Problem details: From the records below, copy each line that has the word "first" in it.

Data:

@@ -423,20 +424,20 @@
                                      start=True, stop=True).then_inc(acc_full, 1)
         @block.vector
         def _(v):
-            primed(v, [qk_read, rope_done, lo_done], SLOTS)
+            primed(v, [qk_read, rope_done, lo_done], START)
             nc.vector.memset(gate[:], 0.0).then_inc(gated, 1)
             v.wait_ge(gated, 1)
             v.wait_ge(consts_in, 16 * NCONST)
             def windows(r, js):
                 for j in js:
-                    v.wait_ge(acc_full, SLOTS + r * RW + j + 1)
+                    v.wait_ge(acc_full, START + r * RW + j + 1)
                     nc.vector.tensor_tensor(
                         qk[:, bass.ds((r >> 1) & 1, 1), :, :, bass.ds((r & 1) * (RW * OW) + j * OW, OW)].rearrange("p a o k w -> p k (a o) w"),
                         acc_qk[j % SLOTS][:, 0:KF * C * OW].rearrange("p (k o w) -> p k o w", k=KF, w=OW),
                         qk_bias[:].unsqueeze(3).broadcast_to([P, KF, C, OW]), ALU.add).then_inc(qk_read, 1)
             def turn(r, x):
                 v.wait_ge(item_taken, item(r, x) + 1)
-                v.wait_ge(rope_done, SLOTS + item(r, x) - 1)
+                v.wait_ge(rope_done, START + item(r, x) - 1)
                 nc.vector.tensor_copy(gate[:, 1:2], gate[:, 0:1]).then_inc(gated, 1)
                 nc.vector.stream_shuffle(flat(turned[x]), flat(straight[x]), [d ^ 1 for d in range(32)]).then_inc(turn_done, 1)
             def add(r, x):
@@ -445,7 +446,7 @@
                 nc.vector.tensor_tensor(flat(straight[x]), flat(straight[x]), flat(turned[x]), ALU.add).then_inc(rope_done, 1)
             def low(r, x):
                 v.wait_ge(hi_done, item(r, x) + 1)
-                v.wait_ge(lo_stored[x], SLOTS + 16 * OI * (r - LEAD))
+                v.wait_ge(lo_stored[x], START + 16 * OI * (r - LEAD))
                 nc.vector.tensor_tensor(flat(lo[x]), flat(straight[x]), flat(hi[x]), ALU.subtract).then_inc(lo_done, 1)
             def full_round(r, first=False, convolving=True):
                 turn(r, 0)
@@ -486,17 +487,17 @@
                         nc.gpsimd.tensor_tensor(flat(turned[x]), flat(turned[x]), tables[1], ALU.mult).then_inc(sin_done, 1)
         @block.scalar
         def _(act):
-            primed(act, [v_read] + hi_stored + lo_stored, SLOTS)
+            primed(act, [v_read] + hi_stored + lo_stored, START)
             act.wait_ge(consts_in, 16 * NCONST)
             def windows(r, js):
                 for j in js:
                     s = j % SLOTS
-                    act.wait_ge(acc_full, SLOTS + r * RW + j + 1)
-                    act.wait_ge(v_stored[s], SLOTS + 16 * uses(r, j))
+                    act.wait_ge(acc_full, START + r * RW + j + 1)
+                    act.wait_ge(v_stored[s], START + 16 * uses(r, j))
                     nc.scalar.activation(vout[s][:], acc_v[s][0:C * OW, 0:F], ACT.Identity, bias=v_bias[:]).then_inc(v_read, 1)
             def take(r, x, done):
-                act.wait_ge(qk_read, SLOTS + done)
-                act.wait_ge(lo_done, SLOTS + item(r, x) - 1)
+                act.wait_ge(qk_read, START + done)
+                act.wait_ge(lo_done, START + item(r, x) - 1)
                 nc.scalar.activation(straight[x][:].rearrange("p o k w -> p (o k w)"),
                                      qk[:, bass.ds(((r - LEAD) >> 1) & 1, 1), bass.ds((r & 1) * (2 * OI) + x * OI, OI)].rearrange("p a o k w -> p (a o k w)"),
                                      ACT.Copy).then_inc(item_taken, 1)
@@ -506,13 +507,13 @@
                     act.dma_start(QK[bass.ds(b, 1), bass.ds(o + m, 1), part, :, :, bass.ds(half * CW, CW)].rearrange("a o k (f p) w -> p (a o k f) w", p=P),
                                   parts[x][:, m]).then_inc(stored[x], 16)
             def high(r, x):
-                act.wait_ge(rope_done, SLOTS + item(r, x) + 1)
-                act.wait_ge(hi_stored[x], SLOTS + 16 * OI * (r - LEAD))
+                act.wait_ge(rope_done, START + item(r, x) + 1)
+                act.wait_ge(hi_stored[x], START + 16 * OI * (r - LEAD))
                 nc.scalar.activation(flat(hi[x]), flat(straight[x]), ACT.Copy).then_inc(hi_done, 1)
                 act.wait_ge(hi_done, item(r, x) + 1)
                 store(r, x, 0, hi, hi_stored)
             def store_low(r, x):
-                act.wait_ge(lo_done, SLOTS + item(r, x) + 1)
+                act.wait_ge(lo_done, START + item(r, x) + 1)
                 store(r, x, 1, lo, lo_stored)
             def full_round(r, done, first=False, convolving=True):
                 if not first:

Answer to this exercise:
             def full_round(r, first=False, convolving=True):
             def full_round(r, done, first=False, convolving=True):
                 if not first:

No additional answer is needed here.